Your instructions:
The required response is the number of lines in the entries that include the word "SBUF", with nothing added.

Stored records:
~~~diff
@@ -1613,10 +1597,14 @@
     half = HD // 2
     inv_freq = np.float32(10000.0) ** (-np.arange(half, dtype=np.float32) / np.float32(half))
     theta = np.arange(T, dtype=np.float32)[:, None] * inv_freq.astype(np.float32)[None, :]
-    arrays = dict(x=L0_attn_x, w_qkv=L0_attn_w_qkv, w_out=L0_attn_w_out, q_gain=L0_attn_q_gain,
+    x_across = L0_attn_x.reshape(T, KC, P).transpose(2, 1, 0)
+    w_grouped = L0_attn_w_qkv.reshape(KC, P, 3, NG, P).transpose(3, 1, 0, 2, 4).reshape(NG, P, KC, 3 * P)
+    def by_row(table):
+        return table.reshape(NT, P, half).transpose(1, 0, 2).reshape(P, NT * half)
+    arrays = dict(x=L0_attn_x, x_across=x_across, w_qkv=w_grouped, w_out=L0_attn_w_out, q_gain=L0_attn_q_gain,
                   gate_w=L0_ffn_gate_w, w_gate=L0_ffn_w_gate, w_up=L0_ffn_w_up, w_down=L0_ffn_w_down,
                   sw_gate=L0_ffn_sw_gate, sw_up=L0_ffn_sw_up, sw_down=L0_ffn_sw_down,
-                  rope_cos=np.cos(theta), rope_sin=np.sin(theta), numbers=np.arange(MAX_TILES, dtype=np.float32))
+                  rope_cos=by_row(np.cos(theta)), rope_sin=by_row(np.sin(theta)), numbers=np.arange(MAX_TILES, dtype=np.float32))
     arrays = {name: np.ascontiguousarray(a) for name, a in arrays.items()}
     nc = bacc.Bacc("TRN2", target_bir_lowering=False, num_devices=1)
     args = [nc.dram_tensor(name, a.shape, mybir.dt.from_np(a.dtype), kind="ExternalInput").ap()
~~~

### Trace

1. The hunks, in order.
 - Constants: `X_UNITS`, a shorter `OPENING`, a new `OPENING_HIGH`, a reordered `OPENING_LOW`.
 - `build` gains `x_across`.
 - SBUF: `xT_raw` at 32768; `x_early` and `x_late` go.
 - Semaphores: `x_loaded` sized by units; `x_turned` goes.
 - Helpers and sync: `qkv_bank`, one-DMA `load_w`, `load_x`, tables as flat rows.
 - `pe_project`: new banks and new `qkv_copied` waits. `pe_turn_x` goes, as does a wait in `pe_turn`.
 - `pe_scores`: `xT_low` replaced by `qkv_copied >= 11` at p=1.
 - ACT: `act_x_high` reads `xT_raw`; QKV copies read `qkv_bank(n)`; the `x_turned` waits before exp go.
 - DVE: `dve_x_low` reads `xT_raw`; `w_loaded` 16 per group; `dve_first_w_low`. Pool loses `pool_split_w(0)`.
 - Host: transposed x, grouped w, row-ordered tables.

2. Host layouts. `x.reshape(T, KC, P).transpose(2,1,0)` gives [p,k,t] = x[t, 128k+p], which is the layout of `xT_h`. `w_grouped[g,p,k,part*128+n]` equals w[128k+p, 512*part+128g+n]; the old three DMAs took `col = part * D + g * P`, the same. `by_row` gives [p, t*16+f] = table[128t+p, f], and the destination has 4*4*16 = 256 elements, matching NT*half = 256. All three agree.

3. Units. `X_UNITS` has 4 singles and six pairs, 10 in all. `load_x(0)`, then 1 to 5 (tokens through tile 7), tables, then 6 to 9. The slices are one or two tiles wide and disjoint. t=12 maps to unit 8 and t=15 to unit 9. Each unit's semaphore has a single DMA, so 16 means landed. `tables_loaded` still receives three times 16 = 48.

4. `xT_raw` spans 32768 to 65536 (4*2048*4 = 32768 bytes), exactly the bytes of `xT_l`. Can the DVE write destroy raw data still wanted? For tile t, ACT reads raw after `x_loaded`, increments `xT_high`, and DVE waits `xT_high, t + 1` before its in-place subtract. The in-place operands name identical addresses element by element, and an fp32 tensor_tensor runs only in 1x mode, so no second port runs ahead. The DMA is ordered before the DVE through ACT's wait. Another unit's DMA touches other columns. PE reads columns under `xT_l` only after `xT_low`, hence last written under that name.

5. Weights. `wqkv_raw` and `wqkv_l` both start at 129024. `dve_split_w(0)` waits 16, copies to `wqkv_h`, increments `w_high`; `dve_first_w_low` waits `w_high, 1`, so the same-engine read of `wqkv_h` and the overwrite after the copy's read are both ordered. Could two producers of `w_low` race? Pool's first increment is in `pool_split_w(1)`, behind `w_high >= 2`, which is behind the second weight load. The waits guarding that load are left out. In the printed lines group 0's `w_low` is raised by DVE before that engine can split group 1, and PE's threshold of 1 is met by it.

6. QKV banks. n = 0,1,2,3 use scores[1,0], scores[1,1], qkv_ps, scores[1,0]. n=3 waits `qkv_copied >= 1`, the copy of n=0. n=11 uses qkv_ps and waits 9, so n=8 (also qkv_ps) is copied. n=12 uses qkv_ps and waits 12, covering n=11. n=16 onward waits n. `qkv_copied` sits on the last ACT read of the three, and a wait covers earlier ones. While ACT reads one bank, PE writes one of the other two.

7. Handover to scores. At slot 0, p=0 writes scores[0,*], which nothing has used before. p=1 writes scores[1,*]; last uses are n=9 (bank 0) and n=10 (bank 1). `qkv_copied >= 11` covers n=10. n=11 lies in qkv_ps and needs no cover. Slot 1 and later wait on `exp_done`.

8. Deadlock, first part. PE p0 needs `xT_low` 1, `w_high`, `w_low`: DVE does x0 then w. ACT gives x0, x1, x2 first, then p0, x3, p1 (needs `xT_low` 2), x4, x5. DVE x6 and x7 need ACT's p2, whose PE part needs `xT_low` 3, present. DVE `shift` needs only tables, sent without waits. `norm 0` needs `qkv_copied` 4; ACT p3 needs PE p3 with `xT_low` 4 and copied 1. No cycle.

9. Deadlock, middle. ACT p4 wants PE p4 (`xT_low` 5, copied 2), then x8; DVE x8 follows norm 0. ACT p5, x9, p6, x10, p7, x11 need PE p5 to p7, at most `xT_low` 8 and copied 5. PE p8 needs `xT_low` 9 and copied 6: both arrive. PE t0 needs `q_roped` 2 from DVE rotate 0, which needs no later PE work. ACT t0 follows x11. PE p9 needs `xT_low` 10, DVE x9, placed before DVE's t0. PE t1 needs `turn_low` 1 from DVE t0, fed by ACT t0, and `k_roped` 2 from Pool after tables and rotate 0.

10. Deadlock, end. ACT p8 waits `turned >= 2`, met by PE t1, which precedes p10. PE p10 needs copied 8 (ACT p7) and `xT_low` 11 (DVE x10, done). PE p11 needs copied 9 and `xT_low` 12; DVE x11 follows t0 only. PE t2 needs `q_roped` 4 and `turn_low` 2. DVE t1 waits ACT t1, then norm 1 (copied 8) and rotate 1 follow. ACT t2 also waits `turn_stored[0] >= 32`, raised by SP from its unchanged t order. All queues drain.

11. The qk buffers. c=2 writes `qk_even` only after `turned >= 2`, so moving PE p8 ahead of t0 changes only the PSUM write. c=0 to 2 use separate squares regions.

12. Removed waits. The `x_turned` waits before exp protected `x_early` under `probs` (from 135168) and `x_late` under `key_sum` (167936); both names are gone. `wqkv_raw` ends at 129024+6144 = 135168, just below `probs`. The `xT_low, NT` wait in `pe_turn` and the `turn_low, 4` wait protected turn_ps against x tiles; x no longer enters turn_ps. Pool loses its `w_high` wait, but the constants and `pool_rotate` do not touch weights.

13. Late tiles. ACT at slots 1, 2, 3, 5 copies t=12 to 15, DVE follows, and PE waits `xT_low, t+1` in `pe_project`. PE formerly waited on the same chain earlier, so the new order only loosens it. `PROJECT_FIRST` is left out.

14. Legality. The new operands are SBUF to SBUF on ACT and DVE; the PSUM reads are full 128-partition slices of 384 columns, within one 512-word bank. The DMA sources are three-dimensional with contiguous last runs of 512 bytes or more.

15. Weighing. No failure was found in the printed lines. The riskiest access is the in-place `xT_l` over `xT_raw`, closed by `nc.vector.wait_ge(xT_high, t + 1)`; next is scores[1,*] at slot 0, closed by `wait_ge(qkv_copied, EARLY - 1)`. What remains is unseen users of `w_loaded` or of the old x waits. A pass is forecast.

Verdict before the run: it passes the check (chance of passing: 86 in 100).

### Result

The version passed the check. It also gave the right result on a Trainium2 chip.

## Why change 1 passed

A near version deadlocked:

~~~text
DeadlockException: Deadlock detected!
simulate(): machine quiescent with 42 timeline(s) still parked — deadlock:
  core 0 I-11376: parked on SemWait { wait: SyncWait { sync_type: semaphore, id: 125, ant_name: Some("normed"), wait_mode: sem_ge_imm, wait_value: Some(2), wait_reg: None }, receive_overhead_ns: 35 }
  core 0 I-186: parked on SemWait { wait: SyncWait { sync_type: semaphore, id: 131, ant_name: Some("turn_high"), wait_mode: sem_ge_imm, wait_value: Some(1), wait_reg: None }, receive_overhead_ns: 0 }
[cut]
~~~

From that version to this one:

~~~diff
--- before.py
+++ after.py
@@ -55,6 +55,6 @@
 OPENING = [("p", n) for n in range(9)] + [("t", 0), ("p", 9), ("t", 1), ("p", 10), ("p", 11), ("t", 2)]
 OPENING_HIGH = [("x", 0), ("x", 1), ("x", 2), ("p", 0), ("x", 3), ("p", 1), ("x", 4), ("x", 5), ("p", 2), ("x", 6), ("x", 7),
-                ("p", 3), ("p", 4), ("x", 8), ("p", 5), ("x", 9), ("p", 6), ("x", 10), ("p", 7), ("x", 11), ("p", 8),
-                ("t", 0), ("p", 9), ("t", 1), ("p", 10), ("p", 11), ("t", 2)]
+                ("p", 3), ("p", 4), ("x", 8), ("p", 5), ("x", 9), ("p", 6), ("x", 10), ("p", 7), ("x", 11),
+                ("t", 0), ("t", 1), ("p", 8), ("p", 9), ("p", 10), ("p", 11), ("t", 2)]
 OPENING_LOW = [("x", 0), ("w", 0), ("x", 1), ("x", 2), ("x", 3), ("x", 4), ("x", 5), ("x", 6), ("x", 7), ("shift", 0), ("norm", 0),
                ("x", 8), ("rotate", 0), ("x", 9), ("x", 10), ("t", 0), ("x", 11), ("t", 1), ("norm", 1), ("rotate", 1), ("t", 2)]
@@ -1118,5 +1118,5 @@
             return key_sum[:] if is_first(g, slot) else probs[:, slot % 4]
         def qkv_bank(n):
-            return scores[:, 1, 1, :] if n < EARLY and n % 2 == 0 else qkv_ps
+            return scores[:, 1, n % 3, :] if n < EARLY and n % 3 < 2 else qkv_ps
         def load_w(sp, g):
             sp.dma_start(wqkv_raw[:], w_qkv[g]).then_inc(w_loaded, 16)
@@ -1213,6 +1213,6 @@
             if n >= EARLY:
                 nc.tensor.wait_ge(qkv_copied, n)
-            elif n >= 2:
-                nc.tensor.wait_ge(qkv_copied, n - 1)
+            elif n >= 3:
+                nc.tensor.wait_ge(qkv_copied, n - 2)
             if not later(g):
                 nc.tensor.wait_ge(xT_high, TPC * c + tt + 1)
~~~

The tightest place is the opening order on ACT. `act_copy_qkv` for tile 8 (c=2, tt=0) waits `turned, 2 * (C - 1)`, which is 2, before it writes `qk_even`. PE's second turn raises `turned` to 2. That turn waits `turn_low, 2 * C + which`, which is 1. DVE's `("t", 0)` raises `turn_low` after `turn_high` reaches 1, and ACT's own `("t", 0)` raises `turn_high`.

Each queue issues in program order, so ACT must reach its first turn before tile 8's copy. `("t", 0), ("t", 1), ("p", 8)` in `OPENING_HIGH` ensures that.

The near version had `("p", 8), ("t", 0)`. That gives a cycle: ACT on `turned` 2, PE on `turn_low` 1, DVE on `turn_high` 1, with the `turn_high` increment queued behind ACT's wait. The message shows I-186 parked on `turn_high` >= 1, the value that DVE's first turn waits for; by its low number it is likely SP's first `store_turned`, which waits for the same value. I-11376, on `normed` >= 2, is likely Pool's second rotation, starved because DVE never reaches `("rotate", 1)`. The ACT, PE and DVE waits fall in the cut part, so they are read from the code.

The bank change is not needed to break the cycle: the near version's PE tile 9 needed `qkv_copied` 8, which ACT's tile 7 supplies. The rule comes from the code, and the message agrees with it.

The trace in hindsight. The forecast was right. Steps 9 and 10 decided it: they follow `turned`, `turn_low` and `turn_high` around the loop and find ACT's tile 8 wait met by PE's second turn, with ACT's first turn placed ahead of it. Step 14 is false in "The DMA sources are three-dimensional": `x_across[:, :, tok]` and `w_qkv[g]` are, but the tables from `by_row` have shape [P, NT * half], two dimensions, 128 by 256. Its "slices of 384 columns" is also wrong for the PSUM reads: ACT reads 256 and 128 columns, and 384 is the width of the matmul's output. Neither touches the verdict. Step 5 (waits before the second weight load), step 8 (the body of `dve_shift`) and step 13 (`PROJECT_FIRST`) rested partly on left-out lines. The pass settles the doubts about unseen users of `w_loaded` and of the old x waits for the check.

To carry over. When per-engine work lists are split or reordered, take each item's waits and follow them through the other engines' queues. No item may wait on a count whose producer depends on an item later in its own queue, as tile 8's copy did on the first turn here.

Solution to the problem:
2